Given \( X \sim N(13, 6^2) \), where \( \mu = 13 \) is the mean and \( \sigma^2 = 6^2 \) is the variance (with \( \sigma = 6 \) as the standard deviation), we are tasked with finding \( P(X > 11.5) \).

### Step 1: Standardize the Normal Distribution
To compute this, we convert \( X \) into the standard normal variable \( Z \) using the formula:

\[
Z = \frac{X - \mu}{\sigma}
\]

For \( X = 11.5 \):

\[
Z = \frac{11.5 - 13}{6} = \frac{-1.5}{6} = -0.25
\]

### Step 2: Find the Probability
We now want to find \( P(X > 11.5) = P(Z > -0.25) \).

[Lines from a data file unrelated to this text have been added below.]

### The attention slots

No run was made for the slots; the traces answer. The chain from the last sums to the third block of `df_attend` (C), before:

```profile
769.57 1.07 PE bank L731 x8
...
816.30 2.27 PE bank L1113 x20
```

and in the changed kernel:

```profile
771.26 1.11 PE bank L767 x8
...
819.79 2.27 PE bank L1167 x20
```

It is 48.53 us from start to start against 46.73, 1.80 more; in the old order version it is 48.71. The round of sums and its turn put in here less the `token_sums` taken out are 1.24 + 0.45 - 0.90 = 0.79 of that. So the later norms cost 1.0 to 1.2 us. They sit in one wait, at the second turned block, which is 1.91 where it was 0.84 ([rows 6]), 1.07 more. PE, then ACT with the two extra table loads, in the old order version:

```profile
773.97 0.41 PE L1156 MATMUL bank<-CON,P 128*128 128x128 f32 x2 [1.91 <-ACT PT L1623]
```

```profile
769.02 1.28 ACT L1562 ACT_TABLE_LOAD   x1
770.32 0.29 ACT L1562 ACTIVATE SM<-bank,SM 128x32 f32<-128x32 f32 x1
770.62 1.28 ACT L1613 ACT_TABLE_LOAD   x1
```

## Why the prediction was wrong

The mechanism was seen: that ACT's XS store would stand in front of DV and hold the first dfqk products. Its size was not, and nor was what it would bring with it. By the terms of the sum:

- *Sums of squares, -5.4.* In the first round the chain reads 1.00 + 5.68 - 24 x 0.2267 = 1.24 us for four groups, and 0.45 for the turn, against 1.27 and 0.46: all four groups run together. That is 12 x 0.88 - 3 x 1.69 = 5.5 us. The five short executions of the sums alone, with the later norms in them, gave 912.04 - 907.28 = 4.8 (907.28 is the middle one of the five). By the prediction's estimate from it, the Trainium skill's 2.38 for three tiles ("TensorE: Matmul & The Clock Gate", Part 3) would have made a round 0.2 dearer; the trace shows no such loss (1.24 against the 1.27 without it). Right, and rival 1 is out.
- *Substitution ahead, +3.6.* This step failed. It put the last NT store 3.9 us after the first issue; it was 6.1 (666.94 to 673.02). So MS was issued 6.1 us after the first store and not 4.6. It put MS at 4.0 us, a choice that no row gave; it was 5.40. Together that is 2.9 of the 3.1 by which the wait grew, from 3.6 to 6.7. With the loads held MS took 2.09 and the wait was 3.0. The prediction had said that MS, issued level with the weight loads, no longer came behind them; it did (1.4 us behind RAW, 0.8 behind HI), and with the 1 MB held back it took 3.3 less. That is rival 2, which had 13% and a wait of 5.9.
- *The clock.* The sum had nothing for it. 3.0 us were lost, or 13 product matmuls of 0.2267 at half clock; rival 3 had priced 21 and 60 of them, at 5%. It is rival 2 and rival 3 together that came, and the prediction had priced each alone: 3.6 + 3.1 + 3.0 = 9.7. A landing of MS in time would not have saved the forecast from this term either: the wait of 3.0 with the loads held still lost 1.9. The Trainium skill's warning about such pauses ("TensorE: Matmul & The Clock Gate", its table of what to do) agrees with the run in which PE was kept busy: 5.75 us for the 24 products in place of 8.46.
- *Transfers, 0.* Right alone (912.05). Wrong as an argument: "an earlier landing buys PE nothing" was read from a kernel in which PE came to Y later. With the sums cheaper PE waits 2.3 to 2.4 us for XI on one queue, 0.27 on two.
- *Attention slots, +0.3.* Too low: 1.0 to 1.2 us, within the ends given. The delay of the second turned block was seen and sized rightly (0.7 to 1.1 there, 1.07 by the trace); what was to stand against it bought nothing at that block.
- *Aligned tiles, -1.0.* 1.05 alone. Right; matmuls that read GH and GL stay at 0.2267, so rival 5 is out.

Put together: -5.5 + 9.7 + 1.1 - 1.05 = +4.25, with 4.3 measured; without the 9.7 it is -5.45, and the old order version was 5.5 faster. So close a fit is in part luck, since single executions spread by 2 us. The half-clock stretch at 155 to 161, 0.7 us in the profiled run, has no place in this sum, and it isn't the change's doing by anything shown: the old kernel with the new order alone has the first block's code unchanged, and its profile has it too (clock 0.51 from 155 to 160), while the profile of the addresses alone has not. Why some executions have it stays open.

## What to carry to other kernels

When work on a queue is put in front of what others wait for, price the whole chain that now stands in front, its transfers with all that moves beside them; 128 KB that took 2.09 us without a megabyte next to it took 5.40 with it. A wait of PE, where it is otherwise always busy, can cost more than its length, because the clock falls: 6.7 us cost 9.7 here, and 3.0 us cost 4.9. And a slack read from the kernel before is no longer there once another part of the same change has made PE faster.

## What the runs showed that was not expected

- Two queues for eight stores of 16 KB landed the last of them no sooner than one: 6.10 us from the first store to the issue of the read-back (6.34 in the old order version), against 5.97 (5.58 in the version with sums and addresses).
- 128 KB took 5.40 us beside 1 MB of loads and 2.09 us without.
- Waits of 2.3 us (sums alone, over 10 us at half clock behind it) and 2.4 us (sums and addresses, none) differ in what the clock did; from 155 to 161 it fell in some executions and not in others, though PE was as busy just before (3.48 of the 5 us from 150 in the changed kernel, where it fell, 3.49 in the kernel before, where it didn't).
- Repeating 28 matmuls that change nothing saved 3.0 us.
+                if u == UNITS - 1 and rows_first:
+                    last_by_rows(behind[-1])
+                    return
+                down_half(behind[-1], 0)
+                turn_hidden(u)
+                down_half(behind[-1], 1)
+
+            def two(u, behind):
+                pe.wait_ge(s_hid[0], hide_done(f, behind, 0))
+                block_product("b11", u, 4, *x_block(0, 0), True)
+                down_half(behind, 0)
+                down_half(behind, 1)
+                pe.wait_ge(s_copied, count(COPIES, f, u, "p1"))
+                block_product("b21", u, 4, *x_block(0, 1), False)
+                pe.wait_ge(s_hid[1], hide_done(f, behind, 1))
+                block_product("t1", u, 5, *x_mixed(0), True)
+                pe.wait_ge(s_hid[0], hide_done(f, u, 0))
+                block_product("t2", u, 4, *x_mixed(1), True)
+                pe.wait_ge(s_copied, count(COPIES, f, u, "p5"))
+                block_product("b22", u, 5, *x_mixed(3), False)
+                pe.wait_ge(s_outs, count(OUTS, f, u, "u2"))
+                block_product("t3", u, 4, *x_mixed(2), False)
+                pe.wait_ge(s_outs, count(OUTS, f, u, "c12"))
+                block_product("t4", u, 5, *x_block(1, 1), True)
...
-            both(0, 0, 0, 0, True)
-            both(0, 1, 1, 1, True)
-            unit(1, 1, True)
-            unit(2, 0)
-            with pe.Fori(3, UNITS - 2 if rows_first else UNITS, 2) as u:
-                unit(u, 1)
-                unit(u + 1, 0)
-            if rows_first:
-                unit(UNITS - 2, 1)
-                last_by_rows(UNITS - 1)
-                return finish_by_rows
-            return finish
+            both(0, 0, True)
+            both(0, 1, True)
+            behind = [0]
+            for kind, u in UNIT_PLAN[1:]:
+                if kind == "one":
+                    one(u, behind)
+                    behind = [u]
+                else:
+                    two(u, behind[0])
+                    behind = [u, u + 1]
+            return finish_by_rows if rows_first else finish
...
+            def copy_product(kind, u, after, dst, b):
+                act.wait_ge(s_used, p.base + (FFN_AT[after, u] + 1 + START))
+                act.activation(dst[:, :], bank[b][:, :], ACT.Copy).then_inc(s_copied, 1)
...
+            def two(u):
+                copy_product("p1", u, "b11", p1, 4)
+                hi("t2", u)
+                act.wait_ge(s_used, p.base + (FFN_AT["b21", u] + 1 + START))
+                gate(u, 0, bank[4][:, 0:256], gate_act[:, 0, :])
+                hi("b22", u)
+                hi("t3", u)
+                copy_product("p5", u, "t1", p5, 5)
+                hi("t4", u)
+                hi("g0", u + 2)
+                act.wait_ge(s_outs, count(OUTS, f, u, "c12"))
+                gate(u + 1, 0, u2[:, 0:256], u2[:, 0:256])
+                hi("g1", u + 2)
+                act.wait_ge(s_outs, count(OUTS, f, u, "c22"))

Using the symmetry of the normal distribution and the standard normal tables, we know:

\[
P(Z > -0.25) = 1 - P(Z \leq -0.25)
\]

From standard normal tables or a calculator, \( P(Z \leq -0.25) \approx 0.4013 \).

Thus,

\[
P(X > 11.5) = 1 - 0.4013 = 0.5987
\]

### Final Answer:
\[
P(X > 11.5) \approx 0.5987
\]

Would you like further clarification on any part of this process or more details?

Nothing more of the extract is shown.